Since the data is likely to exhibit at least some inconsistencies, the MLP decoder has to be tolerant of these. The aforementioned random upscaling and downscaling helps this component to become more robust to abstract differences between the planes, pulling all the data into a coherent representation.
One useful feature of having control over the training data (i.e., not having to rely on unbalanced, web-scraped datasets of real people, such as LAION or ImageNet), is that the resulting trained systems exhibit genuine diversity, and are capable of creating truly diverse representations.
The opposite of this is memorization, where the data is either too scant or too similar to provide the system with enough choices to generate diverse output, and where, instead, it will tend to repeat the data that it knows about.

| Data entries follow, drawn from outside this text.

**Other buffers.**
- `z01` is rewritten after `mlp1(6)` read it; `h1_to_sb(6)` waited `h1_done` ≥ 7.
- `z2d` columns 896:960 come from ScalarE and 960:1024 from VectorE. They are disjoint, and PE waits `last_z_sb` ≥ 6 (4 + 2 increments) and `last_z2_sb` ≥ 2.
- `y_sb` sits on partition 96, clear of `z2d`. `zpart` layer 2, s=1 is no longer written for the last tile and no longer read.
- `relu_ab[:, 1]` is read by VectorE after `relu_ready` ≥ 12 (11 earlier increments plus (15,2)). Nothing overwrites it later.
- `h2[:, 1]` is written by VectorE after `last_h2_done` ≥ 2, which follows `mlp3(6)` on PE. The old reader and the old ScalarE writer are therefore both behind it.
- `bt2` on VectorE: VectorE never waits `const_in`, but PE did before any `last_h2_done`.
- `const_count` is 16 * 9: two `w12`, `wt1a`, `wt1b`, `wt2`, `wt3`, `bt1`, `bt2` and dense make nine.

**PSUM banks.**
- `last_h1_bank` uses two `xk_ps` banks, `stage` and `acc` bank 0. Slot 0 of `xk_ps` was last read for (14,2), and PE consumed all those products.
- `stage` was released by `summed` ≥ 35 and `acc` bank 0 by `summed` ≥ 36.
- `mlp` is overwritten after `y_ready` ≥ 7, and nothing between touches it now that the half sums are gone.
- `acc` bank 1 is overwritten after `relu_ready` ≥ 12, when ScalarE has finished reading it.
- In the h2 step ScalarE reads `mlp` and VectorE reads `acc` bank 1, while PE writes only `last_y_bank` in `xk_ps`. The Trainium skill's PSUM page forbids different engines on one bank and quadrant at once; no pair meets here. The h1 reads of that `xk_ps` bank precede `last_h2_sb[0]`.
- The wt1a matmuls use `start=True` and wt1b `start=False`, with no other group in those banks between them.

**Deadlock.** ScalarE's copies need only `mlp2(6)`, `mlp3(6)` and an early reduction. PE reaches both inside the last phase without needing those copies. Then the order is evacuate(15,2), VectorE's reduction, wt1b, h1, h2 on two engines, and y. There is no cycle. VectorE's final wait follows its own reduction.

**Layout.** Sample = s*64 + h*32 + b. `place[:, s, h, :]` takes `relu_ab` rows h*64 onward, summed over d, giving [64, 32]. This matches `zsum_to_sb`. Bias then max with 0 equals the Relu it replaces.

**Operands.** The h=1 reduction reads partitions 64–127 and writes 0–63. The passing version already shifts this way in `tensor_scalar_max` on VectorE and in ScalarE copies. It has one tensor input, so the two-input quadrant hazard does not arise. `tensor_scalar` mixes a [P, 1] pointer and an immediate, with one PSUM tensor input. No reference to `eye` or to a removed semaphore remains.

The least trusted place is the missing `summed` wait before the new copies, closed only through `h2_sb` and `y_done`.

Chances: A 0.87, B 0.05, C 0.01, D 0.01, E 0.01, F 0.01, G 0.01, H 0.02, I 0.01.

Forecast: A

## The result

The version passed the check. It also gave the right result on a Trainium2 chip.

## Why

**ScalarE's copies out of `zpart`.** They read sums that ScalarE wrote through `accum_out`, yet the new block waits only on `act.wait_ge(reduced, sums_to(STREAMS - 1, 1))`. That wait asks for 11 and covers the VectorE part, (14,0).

The RODIN researchers have tested this capacity by generating the ‘nearest neighbors’ for a series of avatars (seen in the image below). If the system had become subject to memorization (a form of overfitting), the adjacent images to the avatars would be ‘variations’ on them; but as we can see, the nearest neighbors are very diverse indeed:
CLIP, CFG and Editability
To allow the end-user to make text-based adjustments to generations, the researchers have used OpenAI’s CLIP (Contrastive Language-Image Pre-training) system. CLIP equates images and derived features with related text, so that it’s possible to use natural language to create or alter images.

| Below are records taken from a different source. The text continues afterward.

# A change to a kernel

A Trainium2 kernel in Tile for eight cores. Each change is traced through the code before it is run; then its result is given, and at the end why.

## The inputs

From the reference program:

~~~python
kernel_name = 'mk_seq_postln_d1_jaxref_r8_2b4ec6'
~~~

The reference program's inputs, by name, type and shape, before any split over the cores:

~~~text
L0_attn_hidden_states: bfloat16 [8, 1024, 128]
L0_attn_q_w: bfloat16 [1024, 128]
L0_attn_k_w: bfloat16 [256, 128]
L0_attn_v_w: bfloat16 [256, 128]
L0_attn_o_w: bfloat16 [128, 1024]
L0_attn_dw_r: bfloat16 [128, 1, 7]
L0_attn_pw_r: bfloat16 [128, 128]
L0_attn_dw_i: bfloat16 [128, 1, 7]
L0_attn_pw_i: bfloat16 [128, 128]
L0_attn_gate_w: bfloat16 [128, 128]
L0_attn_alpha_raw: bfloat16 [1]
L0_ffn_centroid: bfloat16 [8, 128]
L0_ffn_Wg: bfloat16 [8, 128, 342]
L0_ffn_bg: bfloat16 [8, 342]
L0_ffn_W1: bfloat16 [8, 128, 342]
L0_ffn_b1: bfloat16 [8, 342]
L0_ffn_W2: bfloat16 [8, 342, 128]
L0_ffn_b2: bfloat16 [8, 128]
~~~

The same mechanism allows RODIN to create avatars out of thin air by simple description:
The CLIP encoder used is ‘frozen’, which means that it will render decisions that are unaffected by its position in workflows that may be gaining information from new data, but rather provides a fixed outcome based on its own prior training. Used centrally in OpenAI’s DALL-E 2, CLIP is a core feature in latent diffusion models.
CFG allows the user to boost the fidelity of the generative system by forcing it to adhere to the user’s text prompts, and restricting its ability to freely interpret the submitted text. The flipside of this useful feature is that as the amount of CFG is increased, the quality of the output is likely to become more taut, stylized, or even to begin to tear and notably degrade (see our article on full-body deepfakes for examples). Used with restraint, however, CFG allows the user to strike a balance between accuracy of interpretation (i.e., fidelity to the prompt) and authenticity of the result.

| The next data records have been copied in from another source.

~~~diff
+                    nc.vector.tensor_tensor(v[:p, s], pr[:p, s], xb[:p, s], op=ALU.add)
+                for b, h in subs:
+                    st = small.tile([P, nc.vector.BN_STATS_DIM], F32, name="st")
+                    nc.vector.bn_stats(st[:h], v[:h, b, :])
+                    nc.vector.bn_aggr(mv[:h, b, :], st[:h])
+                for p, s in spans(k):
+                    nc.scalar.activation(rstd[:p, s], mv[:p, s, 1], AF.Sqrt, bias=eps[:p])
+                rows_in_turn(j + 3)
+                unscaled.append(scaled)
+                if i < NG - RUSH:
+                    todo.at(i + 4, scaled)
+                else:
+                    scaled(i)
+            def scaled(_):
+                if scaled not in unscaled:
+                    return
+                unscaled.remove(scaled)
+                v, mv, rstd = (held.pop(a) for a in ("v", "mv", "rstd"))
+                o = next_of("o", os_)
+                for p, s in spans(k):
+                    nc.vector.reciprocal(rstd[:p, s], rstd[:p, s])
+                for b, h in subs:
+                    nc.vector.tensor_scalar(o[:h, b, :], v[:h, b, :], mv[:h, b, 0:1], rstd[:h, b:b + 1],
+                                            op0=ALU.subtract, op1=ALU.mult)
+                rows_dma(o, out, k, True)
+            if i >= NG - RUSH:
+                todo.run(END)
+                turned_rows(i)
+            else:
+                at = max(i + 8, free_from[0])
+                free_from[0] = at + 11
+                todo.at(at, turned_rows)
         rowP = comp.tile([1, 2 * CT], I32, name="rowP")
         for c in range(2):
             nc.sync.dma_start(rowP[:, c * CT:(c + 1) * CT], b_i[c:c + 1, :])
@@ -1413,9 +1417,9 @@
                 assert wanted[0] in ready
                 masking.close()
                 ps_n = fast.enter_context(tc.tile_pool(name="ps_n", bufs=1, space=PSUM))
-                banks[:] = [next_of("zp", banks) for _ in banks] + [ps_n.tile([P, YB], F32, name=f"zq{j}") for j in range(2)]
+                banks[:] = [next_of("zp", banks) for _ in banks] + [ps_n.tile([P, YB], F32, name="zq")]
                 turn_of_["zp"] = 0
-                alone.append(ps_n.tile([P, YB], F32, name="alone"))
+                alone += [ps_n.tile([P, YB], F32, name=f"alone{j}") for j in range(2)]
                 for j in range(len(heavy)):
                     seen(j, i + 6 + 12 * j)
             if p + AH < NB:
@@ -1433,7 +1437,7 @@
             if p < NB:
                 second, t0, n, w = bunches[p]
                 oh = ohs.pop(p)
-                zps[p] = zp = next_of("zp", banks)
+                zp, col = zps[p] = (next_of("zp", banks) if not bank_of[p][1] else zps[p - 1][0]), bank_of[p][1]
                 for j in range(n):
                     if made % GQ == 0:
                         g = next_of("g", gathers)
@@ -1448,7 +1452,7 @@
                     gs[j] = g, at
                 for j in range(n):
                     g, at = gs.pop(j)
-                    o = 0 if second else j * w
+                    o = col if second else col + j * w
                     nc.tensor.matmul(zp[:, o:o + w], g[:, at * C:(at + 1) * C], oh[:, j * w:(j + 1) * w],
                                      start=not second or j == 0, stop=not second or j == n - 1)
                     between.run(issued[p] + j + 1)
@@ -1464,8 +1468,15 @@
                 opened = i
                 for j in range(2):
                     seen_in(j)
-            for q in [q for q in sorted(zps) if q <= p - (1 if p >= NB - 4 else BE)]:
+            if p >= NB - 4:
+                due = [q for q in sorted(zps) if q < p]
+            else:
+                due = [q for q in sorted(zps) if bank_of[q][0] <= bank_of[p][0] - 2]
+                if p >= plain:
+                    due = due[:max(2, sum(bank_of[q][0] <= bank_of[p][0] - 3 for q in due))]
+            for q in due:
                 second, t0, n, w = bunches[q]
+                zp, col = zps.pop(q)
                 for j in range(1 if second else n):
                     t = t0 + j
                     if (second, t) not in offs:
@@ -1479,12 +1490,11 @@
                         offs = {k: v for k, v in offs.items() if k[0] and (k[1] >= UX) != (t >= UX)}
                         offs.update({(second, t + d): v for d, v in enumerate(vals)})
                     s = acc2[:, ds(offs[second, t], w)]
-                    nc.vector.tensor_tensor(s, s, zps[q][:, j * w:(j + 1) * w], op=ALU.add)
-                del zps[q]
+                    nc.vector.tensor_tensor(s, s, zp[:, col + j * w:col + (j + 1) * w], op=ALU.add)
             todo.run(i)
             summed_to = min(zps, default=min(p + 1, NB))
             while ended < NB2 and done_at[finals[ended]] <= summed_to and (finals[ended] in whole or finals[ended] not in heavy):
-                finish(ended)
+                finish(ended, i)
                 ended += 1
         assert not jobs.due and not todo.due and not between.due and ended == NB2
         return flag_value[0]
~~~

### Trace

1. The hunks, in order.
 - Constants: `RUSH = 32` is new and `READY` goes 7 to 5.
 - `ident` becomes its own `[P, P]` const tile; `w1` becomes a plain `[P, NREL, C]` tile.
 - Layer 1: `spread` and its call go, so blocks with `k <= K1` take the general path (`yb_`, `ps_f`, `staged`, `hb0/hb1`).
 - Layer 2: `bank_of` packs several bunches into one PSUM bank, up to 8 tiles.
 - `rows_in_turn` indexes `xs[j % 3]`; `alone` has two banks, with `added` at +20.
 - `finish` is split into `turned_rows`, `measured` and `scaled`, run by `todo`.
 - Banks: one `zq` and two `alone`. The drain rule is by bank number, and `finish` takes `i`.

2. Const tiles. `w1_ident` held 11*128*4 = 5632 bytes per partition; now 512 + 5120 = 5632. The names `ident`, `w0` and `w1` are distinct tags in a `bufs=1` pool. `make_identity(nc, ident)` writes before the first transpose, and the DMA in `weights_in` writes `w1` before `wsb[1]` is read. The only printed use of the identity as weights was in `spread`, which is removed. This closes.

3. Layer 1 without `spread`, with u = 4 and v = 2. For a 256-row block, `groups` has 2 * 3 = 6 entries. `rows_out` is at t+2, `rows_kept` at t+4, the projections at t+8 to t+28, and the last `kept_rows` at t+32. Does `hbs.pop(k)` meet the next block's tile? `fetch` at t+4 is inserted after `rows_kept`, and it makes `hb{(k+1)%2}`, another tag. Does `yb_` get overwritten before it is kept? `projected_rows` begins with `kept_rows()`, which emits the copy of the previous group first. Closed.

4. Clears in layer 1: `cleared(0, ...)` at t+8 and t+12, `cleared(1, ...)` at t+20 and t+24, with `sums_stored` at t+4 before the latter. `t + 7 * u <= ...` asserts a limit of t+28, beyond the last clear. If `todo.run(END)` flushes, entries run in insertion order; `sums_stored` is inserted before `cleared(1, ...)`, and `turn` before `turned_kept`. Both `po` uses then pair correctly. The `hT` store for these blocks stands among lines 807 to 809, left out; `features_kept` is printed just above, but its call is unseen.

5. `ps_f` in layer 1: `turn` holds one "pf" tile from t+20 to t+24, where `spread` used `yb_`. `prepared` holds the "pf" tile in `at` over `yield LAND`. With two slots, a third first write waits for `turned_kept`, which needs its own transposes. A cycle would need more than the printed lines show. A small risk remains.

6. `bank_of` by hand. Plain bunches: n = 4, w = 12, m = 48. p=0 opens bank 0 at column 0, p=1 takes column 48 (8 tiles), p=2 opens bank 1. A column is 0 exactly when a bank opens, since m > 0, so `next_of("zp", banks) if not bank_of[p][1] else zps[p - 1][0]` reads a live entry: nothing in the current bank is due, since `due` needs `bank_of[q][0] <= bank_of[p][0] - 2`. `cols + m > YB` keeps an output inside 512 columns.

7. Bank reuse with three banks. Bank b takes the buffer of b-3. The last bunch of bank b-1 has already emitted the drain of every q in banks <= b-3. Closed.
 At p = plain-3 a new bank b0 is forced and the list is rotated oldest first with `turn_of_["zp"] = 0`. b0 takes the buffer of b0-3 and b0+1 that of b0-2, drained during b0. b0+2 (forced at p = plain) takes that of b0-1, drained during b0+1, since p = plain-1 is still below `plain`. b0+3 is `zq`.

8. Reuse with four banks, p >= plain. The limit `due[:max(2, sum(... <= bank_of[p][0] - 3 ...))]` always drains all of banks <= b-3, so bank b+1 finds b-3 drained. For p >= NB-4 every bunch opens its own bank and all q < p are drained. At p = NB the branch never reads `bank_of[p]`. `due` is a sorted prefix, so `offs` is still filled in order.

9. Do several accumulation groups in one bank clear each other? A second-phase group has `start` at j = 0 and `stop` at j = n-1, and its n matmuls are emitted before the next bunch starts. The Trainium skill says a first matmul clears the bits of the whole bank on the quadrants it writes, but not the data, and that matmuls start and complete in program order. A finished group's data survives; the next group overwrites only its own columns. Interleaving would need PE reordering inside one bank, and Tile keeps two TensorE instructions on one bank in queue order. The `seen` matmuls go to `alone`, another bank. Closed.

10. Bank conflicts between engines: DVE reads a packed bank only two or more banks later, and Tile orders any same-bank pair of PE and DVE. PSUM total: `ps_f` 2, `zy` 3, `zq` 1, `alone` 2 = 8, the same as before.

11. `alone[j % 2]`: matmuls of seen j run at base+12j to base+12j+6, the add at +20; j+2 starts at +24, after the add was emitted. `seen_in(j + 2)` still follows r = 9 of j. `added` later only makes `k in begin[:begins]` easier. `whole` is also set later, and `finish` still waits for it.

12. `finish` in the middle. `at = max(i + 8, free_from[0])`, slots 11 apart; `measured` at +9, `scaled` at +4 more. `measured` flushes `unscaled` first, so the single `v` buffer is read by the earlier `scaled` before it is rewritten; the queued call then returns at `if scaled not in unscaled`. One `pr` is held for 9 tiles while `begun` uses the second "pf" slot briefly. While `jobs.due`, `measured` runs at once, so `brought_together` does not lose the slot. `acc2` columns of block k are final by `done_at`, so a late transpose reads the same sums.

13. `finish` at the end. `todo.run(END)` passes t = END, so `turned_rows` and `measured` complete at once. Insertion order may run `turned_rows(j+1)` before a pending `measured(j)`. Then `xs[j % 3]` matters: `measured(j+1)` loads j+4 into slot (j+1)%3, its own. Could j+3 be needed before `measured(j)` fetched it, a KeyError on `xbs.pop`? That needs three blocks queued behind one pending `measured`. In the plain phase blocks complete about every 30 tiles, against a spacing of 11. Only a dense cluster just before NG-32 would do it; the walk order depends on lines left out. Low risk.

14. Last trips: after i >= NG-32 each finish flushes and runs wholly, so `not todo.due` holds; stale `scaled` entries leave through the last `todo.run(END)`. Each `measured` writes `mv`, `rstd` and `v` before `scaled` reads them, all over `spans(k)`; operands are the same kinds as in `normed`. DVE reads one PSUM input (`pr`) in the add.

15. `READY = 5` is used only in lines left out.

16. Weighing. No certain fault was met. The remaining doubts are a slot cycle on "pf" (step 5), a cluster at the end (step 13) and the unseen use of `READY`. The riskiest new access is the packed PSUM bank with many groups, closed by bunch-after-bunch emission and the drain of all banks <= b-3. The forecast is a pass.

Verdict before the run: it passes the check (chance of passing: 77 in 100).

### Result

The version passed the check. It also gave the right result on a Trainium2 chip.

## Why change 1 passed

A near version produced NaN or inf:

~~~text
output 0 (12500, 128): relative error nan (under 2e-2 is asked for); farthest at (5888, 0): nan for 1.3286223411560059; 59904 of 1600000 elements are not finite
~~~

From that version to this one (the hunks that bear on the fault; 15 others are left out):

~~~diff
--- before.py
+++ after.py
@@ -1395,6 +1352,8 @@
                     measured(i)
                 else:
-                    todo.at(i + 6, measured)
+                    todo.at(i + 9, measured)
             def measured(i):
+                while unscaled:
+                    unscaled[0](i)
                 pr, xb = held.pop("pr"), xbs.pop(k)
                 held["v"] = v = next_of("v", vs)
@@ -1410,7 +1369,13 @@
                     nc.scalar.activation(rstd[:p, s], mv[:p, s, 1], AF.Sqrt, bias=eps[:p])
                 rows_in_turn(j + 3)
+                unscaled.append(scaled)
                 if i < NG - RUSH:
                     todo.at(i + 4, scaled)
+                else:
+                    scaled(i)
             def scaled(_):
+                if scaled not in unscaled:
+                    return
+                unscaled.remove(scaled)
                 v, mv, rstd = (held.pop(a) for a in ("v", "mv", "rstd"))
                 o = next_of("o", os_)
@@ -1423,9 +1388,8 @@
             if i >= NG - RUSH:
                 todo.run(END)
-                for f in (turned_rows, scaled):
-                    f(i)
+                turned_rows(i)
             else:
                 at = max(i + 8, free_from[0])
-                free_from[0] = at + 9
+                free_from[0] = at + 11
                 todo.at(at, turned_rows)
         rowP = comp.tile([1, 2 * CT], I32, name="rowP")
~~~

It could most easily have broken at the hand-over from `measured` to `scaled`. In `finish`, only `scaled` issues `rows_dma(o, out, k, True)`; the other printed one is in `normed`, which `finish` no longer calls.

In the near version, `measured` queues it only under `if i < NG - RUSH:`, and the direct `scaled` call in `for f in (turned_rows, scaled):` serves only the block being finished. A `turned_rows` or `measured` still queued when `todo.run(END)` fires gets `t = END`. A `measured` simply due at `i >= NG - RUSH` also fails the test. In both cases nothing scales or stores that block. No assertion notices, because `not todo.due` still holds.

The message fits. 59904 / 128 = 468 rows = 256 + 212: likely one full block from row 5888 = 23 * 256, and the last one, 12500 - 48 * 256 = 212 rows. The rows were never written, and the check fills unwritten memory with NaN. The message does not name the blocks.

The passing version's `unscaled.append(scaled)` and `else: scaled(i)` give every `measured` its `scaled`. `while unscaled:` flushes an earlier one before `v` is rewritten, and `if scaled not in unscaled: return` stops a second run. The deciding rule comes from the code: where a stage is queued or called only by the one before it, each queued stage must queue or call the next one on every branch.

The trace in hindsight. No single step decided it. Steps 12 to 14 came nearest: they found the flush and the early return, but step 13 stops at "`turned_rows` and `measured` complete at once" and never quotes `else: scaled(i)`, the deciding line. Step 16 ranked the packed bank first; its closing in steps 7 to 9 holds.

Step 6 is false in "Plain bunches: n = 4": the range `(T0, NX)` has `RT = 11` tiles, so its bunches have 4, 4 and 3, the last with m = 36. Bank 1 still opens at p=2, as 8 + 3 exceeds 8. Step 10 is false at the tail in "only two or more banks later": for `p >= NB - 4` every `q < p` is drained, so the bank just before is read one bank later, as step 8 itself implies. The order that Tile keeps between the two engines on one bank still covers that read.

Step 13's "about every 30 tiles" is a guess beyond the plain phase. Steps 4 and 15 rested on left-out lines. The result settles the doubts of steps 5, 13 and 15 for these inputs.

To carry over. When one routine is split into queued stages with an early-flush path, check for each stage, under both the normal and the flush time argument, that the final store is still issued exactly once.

In a qualitative ablation study test, the RODIN researchers found that removing CFG had a deleterious effect on output:
The diffusion model used by RODIN makes use of the U-Net model employed in OpenAI’s Guided Diffusion research. The diffusion model was trained with the AdamW optimizer at a batch size of 48 and a learning rate of 5-e5, while the upsampling diffusion model was trained similarly, but on a batch size of 16.
The base diffusion model used 1,000 steps (i.e., the number of times that it iterates over the training data), while the upsampling model used 100 steps, with a linear noise schedule.
For inference, both models used 100 diffusion steps (somewhere between 75-150 is a common range for inference). All the tests were performed on NVIDIA Tesla V100 GPUs with 32G of VRAM.